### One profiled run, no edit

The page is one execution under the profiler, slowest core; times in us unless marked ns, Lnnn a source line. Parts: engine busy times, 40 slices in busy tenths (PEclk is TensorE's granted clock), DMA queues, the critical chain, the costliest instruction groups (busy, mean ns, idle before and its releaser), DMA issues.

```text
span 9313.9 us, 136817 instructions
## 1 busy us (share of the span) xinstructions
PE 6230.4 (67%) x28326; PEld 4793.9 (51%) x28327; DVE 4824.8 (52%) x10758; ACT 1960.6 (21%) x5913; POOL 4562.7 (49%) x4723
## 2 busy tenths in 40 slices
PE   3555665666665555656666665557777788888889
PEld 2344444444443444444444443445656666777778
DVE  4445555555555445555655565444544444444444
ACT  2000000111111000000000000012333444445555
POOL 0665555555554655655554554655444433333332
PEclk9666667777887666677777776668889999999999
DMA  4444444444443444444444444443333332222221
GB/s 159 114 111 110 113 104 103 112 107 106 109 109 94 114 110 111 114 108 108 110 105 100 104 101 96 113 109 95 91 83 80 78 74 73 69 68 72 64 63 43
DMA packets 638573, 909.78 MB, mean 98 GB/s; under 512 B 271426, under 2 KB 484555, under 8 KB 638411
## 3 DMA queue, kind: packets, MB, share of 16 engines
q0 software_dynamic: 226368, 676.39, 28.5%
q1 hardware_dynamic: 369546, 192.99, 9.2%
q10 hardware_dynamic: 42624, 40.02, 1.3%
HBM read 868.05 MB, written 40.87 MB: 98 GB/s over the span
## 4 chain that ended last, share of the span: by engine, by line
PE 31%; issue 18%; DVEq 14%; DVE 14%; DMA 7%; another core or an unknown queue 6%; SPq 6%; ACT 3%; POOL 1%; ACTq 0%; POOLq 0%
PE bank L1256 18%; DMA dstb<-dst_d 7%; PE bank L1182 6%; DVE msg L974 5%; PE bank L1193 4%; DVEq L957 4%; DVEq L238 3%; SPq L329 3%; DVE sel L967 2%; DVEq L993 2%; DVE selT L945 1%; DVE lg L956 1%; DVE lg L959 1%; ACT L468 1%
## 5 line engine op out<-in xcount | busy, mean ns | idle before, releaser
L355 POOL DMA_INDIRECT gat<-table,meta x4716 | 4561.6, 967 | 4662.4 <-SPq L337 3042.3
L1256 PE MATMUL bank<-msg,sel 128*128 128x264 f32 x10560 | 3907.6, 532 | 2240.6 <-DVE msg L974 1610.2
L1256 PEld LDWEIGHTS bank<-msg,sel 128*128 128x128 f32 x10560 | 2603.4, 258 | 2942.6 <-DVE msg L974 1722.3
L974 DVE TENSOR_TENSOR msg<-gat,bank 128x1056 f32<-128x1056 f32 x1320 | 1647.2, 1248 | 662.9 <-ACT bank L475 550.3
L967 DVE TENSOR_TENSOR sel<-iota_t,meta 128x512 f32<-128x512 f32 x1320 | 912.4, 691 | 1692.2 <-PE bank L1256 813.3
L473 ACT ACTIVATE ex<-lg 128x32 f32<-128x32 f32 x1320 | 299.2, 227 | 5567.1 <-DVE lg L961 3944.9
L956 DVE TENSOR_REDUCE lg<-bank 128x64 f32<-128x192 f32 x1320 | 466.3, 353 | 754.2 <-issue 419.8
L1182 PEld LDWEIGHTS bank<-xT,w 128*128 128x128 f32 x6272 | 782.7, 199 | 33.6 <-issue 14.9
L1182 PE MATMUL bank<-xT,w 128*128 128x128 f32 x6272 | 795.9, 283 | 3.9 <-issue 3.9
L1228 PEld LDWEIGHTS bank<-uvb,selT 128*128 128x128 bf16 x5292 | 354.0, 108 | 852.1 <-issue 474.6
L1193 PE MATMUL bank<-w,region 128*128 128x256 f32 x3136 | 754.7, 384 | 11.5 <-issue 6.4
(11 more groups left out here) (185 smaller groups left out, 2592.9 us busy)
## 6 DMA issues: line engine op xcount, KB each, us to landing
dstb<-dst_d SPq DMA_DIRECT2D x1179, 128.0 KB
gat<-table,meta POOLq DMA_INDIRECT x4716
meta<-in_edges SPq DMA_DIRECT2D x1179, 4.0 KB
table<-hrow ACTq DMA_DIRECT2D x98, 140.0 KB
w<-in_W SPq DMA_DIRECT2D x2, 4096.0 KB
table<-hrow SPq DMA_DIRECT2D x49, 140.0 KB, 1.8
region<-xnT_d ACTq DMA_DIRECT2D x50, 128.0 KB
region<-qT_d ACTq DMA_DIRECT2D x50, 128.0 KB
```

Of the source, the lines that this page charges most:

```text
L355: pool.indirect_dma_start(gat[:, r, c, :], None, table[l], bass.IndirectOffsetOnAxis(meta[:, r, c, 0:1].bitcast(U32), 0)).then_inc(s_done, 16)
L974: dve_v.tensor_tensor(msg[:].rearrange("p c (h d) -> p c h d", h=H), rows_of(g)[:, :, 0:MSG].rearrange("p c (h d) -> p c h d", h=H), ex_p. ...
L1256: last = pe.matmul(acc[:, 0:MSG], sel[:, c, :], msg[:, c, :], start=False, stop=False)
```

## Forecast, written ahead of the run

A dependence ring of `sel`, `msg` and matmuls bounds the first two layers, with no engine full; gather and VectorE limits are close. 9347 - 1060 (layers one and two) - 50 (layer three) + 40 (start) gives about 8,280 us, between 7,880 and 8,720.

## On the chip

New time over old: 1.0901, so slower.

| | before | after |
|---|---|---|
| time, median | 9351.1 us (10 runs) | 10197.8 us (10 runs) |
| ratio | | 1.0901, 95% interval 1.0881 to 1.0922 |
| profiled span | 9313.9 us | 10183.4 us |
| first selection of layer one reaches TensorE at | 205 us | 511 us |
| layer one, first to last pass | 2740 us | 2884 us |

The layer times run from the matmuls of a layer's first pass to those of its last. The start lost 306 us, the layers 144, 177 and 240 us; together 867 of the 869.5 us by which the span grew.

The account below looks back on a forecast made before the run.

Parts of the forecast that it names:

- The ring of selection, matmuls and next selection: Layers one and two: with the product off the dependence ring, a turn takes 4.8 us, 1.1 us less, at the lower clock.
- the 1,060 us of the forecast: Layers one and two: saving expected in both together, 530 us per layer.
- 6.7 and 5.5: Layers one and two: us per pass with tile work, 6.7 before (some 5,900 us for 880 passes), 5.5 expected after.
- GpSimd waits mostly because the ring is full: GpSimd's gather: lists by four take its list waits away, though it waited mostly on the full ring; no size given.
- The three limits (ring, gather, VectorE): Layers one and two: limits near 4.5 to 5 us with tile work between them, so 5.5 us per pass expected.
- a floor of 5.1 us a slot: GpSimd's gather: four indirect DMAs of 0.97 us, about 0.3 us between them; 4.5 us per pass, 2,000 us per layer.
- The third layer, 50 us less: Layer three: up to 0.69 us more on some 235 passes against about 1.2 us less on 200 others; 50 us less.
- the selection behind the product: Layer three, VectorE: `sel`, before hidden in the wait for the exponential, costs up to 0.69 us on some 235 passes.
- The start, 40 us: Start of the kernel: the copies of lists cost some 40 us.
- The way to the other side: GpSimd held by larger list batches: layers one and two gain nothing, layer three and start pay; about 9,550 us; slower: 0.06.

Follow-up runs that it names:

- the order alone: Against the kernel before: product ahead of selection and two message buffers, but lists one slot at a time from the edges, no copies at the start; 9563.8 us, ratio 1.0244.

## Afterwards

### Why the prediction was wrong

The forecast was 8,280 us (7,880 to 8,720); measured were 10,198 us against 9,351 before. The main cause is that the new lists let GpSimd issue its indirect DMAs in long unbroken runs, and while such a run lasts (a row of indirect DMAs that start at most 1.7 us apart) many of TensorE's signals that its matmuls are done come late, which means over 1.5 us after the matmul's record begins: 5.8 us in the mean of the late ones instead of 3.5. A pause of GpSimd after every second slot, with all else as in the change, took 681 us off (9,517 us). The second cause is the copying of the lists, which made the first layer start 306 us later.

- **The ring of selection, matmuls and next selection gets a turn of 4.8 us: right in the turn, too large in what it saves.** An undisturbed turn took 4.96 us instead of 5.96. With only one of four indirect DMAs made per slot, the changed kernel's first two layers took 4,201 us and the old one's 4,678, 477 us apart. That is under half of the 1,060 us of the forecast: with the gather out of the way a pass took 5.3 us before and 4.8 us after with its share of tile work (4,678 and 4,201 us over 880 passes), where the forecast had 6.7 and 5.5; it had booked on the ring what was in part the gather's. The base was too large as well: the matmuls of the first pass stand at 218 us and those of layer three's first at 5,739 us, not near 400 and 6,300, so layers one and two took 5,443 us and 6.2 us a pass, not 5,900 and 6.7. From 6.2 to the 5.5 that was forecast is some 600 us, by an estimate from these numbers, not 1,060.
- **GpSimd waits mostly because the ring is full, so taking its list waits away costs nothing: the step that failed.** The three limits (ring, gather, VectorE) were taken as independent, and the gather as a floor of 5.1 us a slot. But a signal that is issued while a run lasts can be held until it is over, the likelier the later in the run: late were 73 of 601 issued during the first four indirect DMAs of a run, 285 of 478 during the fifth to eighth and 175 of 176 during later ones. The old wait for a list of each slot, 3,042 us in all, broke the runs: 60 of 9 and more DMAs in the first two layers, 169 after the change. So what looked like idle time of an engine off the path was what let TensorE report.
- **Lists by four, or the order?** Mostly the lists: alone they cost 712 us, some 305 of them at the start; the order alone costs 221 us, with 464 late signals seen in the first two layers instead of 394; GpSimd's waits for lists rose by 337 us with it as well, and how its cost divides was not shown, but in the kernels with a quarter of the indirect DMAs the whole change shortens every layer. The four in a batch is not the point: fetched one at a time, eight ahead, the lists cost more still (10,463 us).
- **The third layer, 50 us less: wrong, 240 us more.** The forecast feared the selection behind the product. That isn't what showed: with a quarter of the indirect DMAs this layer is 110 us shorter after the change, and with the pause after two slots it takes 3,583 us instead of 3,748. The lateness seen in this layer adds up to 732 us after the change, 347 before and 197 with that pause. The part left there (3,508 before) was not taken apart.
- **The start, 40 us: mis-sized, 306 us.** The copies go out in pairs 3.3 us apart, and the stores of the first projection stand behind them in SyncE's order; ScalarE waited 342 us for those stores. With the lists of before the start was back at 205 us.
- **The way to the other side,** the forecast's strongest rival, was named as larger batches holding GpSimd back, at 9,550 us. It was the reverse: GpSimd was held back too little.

◇ ◇ ◇ ◇ ◇ ◇ ◇

Work item — Look above for the line that contains "us | 511 us |". Starting there, transcribe every line exactly until you have copied the line that contains "Follow-up runs that".

Task output —
| first selection of layer one reaches TensorE at | 205 us | 511 us |
| layer one, first to last pass | 2740 us | 2884 us |

The layer times run from the matmuls of a layer's first pass to those of its last. The start lost 306 us, the layers 144, 177 and 240 us; together 867 of the 869.5 us by which the span grew.

The account below looks back on a forecast made before the run.

Parts of the forecast that it names:

- The ring of selection, matmuls and next selection: Layers one and two: with the product off the dependence ring, a turn takes 4.8 us, 1.1 us less, at the lower clock.
- the 1,060 us of the forecast: Layers one and two: saving expected in both together, 530 us per layer.
- 6.7 and 5.5: Layers one and two: us per pass with tile work, 6.7 before (some 5,900 us for 880 passes), 5.5 expected after.
- GpSimd waits mostly because the ring is full: GpSimd's gather: lists by four take its list waits away, though it waited mostly on the full ring; no size given.
- The three limits (ring, gather, VectorE): Layers one and two: limits near 4.5 to 5 us with tile work between them, so 5.5 us per pass expected.
- a floor of 5.1 us a slot: GpSimd's gather: four indirect DMAs of 0.97 us, about 0.3 us between them; 4.5 us per pass, 2,000 us per layer.
- The third layer, 50 us less: Layer three: up to 0.69 us more on some 235 passes against about 1.2 us less on 200 others; 50 us less.
- the selection behind the product: Layer three, VectorE: `sel`, before hidden in the wait for the exponential, costs up to 0.69 us on some 235 passes.
- The start, 40 us: Start of the kernel: the copies of lists cost some 40 us.
- The way to the other side: GpSimd held by larger list batches: layers one and two gain nothing, layer three and start pay; about 9,550 us; slower: 0.06.

Follow-up runs that it names:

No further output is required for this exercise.